The kind of narrative that we listen quite often by friends and colleagues during lunch conversations is how would life change dramatically if they have $1 million dollars or how life will change when they won the lottery and get $X amount of money.

The focus seem to be quite centred on how this sum of money would add to their net worth.

Net worth’s are a person’s equity in life. It is the difference between what you can liquidate tomorrow and the value that you can liquidate minus off the debts that you owe others. It is not that the person can purchase a $2 million dollar condo and drives a BMW, but after taking away the loans, how much is a person actually worth.

The net worth to me measures how far a person have come, whether a person are building value or living in a life of risk.

There are less conversations about how helpful the net worth is. I felt that the conversation or thinking should shift more to the concept of cash flow. By introducing a more functional measurement as cash flow, it helps us understand how much we need to build up to help in our lives.

The relationship between wealth assets and cash flow

The $1 million you dream about or talked about is considered an asset. You can exchange it for something, or a bunch of thing that grows over time. These are considered as wealth generating assets or wealth assets for short.

As wealth assets grow, the owner of the asset can be liquidated (sell) slowly the asset or in some wealth asset they generate an income on a periodic basis.

This liquidation and income generated creates the cash flow. This cash flow can be very useful, how useful would depend on how a person look at it. A person with expansive knowledge can further leverage on this cash flow to produce more cash cash flow. A person in need can see this cash flow as a relieve to take care of a part of daily expenses.

A very well known example is to exchange your cash to put in fixed deposit that generates interest or to purchase an investment property that can be rented out.

How much cash flow do you need? How much wealth assets do you need to generate the desired level of cash flow?

Conceptualizing the requirement of a sum of Small Cash Flow

Almost everyone nowadays owns a mobile phone and with your mobile phone comes a phone plan.

You will need this mobile phone plan in your early retirement and financial independence as well.

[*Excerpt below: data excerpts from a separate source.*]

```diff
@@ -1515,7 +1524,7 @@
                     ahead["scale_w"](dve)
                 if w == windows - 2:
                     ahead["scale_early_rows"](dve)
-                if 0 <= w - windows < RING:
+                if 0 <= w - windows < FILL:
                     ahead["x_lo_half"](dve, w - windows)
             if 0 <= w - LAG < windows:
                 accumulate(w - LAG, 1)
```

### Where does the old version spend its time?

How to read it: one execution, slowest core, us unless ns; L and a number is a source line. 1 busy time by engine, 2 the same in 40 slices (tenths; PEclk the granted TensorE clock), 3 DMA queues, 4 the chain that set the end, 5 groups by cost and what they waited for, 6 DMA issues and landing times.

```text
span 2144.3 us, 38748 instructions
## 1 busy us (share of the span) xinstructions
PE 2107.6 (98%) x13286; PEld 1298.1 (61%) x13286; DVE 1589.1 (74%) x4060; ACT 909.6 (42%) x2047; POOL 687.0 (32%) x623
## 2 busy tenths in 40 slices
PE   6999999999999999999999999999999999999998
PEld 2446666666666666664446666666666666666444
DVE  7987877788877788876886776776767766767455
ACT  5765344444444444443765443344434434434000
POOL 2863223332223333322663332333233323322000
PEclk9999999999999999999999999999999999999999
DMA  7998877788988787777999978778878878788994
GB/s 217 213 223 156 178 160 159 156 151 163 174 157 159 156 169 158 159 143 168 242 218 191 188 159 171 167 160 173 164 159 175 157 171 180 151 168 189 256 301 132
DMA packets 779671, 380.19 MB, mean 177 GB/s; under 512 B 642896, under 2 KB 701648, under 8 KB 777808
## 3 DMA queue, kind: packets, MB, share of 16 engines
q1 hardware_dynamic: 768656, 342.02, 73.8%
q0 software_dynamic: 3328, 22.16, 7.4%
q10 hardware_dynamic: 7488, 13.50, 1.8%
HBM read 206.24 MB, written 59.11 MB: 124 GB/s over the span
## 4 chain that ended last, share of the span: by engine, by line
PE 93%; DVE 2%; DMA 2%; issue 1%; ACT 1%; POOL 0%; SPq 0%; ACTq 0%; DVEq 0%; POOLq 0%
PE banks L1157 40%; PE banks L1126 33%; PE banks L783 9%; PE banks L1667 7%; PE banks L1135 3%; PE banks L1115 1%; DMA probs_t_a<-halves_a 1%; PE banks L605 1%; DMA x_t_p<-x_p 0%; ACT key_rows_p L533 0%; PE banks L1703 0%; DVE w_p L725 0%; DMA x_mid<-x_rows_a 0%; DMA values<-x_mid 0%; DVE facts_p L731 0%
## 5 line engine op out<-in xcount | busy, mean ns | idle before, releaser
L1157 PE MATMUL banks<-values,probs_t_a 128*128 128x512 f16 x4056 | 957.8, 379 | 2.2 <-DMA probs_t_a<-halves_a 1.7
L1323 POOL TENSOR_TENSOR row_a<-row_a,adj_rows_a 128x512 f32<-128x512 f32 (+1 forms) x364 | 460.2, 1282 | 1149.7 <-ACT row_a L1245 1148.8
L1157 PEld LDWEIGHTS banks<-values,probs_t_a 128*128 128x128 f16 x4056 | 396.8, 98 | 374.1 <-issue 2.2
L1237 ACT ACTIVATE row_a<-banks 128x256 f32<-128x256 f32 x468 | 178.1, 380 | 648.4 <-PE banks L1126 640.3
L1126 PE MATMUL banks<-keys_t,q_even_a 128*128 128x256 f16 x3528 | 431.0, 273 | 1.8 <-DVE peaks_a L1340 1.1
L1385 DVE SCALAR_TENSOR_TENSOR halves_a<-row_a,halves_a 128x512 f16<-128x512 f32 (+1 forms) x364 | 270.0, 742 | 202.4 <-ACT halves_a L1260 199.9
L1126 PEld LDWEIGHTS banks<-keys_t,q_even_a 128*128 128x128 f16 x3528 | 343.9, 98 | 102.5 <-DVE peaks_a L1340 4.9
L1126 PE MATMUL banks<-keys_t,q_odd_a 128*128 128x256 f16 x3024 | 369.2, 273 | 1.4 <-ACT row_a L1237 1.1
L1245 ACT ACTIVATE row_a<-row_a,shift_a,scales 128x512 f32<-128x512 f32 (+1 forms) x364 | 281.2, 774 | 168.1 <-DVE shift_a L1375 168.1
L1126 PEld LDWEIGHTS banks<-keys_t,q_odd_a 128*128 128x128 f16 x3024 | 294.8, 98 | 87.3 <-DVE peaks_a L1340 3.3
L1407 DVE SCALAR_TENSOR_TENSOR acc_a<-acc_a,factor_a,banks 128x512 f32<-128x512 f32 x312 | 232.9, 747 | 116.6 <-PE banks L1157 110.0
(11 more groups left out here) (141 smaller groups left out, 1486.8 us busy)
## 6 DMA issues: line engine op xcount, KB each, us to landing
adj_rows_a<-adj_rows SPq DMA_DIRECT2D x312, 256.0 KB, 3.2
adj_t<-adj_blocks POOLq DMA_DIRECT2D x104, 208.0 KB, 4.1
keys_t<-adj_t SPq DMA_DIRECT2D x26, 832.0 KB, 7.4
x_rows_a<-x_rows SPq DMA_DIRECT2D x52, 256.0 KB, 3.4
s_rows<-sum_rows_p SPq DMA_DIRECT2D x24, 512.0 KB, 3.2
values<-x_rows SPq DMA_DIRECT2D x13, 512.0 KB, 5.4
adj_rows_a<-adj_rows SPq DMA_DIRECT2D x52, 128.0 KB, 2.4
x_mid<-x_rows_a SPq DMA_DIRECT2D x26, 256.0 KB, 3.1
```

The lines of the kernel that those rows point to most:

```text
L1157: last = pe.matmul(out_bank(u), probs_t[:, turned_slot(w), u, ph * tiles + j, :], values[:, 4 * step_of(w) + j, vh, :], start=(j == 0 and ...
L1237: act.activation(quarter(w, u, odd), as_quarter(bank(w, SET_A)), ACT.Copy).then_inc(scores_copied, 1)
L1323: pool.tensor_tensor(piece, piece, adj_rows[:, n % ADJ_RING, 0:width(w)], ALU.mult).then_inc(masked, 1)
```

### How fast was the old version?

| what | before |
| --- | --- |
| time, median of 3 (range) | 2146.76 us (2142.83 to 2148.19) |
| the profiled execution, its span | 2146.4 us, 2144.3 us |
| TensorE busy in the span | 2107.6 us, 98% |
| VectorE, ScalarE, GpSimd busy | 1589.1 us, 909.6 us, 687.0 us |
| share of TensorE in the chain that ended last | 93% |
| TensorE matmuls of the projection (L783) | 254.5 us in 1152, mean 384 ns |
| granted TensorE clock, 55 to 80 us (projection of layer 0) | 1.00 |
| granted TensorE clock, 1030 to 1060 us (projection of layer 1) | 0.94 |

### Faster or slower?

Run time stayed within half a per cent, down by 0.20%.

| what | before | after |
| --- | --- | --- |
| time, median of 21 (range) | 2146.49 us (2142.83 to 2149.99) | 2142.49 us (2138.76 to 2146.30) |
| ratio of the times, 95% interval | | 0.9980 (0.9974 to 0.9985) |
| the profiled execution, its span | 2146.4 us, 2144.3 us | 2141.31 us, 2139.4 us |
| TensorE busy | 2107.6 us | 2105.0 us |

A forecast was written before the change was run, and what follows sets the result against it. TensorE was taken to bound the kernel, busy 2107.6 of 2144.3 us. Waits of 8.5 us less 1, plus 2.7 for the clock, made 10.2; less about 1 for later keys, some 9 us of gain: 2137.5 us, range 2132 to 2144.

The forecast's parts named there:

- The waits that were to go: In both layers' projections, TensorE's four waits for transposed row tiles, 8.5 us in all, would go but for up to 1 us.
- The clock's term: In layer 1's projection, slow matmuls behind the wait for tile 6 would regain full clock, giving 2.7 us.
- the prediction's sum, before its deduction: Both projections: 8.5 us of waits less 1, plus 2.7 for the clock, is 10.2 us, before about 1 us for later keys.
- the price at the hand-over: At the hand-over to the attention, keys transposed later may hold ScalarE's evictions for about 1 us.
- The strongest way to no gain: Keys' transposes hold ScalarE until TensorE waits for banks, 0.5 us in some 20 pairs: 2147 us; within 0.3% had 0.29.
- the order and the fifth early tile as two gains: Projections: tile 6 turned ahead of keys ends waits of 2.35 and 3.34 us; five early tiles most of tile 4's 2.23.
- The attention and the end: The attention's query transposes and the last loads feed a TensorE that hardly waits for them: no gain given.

You need to pay this phone plan on a monthly basis depending on what kind of plan you subscribe to. On an average, people will pick a $50 per month plan.

How much wealth assets does a person require to generate a small cash flow to pay for the monthly phone bill?

Suppose your way of wealth building is to purchase a property and rent it out, and use the rental to provide for your mobile phone usage.

To pay for a $50 x 12 = $600 plan, you will need:

  • $20,000 worth of property, renting it at a 3% yield
  • $15,000 @ 4% yield
  • $12,000 @ 5% yield

I know you cannot buy a property for that little of money, but bear with me.

This $20,000 generates a recurring cash flow that pays for your 1 year of phone bill.

Your $20,000 does not get deplete and can generate to pay your phone bill for a long duration (that is until no one wants to rent from you or that phone plans does not cost $50 per month any more)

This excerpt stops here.